Artificial nutrition and hydration is a medical treatment for people who are seriously ill, recovering from surgery or receiving end-of-life care. It contains a mix of nutrients and fluids that is fed through a tube inserted into the stomach, intestine or vein. Artificial nutrition and hydration is given to someone who cannot eat or drink enough to stay healthy. Like all medical treatments, it can cause help or harm depending on the situation. It requires careful thought and discussion before its implementation.
Understanding Life-Sustaining Treatments
In order to make a decision about this life-sustaining medical treatment, it is important to understand how the body processes nutrients and fluids. The following information explains artificial nutrition and hydration in the context of end-of-life care. It can help you make an informed decision for yourself or a loved one.
What is Artificial Nutrition and Hydration?
Artificial nutrition and hydration is a life-sustaining medical treatment. It allows patients to receive food (nutrition) and fluids (hydration) when they can no longer eat or drink through the mouth. The nutrients and fluids used for treatment are chemically balanced and “fed” to patients by intravenous (IV) administration or feeding tubes.
How Does Treatment Differ From Eating and Drinking?
Artificial nutrition and hydration differs from eating and drinking in that it is a medical treatment. It requires technical skills to administer, and it has many serious risks. Professional training is needed to insert the tube or IV, and health care providers decide what type (and how much) of nutrition to give patients. They must also monitor these patients for complications and side effects.
Artificial nutrition and hydration does not provide the sensory comforts — such as taste and texture — that come from food and drinks. Unlike eating and drinking, tube feedings are controlled by health care providers rather than the patients they are treating.
How Does Treatment Affect End-of-Life Patients?
When end-of-life patients can no longer eat or drink, it usually means their organs are shutting down. Their bodies cannot function the way they did when the patients were healthy, and artificial nutrition and hydration cannot return them to a healthy state.
While artificial nutrition and hydration can help people recovering from illness or surgery, it can increase suffering for dying patients. Most doctors agree on this. Dying people no longer have the desire to eat or drink, and tube feeding adds discomfort to their other symptoms such as bloating, cramps, diarrhea and shallow breath.
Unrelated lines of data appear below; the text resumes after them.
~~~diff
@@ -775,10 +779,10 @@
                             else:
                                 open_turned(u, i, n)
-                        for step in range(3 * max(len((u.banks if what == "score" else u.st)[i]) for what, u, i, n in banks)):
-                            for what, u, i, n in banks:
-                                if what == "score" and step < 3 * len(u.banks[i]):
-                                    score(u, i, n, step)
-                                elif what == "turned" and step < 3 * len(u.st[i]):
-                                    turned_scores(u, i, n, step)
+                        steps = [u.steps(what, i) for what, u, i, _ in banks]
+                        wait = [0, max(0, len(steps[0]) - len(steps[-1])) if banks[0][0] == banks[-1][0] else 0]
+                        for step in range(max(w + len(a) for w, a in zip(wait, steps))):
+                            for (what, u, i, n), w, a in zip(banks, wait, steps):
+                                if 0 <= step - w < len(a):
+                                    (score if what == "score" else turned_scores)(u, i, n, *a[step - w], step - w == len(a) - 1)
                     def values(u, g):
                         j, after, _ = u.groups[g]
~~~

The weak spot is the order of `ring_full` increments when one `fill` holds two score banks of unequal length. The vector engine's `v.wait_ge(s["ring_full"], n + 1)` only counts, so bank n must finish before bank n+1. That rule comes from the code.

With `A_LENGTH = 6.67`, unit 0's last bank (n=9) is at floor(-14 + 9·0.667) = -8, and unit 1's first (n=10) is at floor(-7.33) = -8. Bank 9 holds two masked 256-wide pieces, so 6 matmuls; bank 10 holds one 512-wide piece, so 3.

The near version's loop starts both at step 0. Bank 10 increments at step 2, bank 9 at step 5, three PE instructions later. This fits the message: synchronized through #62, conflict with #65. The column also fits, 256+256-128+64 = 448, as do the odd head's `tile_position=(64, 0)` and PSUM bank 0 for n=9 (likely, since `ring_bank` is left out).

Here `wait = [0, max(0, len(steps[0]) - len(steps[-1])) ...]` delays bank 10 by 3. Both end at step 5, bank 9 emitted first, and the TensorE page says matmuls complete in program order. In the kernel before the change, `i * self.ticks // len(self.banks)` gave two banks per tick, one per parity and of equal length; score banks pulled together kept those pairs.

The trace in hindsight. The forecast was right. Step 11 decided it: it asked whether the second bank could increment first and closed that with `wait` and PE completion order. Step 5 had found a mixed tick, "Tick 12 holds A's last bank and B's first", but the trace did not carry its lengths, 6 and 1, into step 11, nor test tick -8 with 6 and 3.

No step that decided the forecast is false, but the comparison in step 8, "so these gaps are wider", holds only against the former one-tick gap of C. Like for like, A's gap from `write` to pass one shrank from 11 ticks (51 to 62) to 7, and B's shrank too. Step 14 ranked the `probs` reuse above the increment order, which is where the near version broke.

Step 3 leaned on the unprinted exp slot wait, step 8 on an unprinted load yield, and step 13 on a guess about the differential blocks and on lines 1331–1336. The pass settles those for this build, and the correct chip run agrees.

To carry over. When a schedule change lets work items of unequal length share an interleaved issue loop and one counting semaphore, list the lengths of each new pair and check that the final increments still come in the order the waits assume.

When the body starts to shut down, it is due to the dying process rather than the absence of nutrition. There are ways to improve the comfort of dying patients such as treating dry mouth and cracked lips. Hospice and palliative professionals are experts at providing end-of-life comfort care.
Is Refusing Treatment Considered Suicide?
Everyone has the right to refuse medical treatment — or discontinue treatment after it starts. People at the end of life are dying from disease, not by choice. It is not suicide to refuse artificial nutrition and hydration, a treatment that cannot restore health.
What Are the Legal Consequences of Refusing Treatment?
Artificial nutrition and hydration is a medical treatment. Legally, people can refuse it at the end of life. Patients who are able to make end-of-life decisions can tell their doctors about their decisions. For those who can no longer speak for themselves, strong evidence is required in some states to show a patients’ wishes.
When it is unclear whether someone wants end-of-life medical treatment, doctors usually continue the treatment. This is why advance care planning, a medical power off attorney and a living will are so important. These legal documents spell out exactly what kind of medical treatments people want, or do not want, at the end of their lives.